◆ Exercise description:
Your answer must be the exact lines from the one holding "-378,10 +393,13 @@" through the final line of the records below, both included, and nothing more.

━━ Information provided ━━

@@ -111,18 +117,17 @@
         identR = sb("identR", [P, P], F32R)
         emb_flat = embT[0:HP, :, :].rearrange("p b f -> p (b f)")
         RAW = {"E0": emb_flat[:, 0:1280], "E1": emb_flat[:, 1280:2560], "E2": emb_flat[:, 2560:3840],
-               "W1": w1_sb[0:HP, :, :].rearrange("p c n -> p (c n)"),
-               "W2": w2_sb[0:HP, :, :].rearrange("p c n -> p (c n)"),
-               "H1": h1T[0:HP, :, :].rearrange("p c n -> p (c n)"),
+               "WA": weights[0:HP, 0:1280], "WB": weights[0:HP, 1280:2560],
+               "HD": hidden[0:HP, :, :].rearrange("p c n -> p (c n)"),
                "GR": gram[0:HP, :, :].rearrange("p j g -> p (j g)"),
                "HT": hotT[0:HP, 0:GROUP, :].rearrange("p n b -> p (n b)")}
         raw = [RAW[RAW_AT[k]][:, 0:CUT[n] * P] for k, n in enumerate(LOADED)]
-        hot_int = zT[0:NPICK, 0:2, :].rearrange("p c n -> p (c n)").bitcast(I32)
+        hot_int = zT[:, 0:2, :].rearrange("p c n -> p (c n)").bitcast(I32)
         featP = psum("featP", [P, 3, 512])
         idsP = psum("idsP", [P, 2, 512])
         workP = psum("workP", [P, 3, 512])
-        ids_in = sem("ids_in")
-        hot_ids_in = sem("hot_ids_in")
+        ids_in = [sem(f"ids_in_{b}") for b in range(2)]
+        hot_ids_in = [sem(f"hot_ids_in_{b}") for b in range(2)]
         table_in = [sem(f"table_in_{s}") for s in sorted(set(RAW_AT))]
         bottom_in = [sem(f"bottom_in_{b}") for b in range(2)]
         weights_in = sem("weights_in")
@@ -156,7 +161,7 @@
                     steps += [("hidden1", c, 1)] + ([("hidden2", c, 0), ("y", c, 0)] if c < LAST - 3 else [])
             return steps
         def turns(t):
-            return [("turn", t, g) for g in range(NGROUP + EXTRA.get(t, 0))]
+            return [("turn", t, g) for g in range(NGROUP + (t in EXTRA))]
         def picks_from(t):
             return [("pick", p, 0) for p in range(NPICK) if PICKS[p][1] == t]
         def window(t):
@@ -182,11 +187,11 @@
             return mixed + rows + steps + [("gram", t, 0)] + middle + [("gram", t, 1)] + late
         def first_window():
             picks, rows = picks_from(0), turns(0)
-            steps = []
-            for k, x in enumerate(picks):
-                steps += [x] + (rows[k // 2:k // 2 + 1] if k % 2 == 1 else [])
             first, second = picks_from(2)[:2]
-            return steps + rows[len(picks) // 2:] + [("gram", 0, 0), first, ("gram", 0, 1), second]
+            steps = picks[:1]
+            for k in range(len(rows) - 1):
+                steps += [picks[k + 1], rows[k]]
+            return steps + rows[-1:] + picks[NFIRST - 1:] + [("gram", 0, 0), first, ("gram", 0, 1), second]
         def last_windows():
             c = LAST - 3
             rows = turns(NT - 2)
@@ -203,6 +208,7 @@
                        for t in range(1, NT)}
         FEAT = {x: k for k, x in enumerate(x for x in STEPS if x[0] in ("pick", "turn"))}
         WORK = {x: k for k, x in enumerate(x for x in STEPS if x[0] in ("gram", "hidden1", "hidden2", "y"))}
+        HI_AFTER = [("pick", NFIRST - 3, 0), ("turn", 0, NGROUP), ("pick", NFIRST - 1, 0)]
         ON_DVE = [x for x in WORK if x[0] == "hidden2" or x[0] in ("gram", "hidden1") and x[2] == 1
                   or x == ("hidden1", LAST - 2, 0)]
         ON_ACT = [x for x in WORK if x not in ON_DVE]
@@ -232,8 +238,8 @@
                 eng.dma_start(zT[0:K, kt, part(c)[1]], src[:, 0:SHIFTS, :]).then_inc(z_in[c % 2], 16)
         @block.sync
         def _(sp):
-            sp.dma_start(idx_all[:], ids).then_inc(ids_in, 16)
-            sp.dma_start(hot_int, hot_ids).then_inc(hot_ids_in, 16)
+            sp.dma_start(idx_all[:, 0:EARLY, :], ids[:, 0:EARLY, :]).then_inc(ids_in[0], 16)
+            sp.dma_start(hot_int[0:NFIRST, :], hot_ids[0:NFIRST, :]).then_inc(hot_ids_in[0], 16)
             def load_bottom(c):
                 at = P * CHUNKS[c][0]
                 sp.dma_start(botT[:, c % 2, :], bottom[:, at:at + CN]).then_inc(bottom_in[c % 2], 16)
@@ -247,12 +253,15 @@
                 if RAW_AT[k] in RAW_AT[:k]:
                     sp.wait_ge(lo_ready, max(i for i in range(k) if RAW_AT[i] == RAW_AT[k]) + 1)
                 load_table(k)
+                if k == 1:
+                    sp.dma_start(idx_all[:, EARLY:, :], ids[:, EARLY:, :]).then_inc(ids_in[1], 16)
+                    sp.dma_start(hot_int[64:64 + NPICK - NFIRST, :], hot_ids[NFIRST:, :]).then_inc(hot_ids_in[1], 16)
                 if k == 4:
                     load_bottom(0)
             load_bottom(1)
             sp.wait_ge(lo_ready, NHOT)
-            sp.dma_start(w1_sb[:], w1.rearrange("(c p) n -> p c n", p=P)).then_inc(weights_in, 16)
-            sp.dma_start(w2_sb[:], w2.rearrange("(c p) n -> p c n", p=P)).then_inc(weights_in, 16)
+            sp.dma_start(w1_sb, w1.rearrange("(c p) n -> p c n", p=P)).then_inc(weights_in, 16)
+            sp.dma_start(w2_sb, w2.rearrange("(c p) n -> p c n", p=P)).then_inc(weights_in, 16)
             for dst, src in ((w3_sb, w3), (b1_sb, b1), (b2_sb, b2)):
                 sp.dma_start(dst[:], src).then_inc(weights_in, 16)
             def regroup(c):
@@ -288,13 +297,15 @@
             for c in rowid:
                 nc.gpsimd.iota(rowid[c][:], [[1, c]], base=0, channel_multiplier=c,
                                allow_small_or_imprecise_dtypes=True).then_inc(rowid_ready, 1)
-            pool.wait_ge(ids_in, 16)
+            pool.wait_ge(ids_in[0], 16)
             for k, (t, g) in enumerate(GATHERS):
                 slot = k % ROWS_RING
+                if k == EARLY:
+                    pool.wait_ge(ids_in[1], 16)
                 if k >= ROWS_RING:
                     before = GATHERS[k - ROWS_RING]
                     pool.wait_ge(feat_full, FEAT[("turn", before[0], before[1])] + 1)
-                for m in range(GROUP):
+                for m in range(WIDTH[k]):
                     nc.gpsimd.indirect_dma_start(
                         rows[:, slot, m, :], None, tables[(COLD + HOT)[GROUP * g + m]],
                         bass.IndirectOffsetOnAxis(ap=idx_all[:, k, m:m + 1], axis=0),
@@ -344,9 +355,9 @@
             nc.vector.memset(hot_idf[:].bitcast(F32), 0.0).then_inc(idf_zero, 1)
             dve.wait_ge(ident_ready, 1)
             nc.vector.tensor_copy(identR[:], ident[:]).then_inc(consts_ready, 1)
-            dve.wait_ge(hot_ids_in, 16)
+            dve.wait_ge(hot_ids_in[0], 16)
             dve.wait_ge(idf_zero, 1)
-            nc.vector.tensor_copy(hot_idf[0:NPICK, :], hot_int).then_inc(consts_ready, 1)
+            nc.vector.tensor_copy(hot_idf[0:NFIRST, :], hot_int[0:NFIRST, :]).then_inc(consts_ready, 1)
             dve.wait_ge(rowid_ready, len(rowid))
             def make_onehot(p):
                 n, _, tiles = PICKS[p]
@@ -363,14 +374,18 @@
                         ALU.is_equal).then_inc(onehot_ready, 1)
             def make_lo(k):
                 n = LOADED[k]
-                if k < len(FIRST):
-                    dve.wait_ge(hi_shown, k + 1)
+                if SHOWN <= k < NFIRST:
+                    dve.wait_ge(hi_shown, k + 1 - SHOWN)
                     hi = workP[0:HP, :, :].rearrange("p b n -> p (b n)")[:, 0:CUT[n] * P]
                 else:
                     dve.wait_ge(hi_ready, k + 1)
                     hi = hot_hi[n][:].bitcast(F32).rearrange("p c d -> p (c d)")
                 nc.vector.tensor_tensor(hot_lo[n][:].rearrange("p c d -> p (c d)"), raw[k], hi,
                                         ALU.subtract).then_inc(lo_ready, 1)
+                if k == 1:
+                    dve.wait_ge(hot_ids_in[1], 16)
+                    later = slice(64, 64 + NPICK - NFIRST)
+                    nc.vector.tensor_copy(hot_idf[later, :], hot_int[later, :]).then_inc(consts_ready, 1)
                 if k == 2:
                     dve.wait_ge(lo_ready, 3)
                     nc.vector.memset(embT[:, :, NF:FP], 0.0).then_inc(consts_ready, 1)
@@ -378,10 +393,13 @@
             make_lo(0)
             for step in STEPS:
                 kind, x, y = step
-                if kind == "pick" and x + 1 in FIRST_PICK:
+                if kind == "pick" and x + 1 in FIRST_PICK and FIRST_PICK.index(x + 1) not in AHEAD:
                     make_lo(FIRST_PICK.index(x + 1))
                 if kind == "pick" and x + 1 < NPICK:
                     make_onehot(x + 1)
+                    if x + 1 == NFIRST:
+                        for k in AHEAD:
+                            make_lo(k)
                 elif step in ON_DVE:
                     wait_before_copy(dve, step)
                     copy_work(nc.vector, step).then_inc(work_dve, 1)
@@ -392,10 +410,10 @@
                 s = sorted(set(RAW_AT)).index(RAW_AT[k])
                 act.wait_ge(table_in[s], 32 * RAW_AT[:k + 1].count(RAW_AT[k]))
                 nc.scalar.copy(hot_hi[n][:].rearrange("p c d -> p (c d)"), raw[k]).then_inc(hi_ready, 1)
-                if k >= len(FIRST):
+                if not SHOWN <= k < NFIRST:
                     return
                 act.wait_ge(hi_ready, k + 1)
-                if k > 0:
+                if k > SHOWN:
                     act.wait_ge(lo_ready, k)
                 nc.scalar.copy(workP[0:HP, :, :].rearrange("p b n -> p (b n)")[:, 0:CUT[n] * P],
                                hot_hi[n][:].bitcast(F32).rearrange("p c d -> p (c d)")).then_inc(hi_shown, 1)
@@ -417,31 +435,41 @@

━━━

◆ Result for this task:
@@ -378,10 +393,13 @@
             make_lo(0)
             for step in STEPS:
                 kind, x, y = step
-                if kind == "pick" and x + 1 in FIRST_PICK:
+                if kind == "pick" and x + 1 in FIRST_PICK and FIRST_PICK.index(x + 1) not in AHEAD:
                     make_lo(FIRST_PICK.index(x + 1))
                 if kind == "pick" and x + 1 < NPICK:
                     make_onehot(x + 1)
+                    if x + 1 == NFIRST:
+                        for k in AHEAD:
+                            make_lo(k)
                 elif step in ON_DVE:
                     wait_before_copy(dve, step)
                     copy_work(nc.vector, step).then_inc(work_dve, 1)
@@ -392,10 +410,10 @@
                 s = sorted(set(RAW_AT)).index(RAW_AT[k])
                 act.wait_ge(table_in[s], 32 * RAW_AT[:k + 1].count(RAW_AT[k]))
                 nc.scalar.copy(hot_hi[n][:].rearrange("p c d -> p (c d)"), raw[k]).then_inc(hi_ready, 1)
-                if k >= len(FIRST):
+                if not SHOWN <= k < NFIRST:
                     return
                 act.wait_ge(hi_ready, k + 1)
-                if k > 0:
+                if k > SHOWN:
                     act.wait_ge(lo_ready, k)
                 nc.scalar.copy(workP[0:HP, :, :].rearrange("p b n -> p (b n)")[:, 0:CUT[n] * P],
                                hot_hi[n][:].bitcast(F32).rearrange("p c d -> p (c d)")).then_inc(hi_shown, 1)
@@ -417,31 +435,41 @@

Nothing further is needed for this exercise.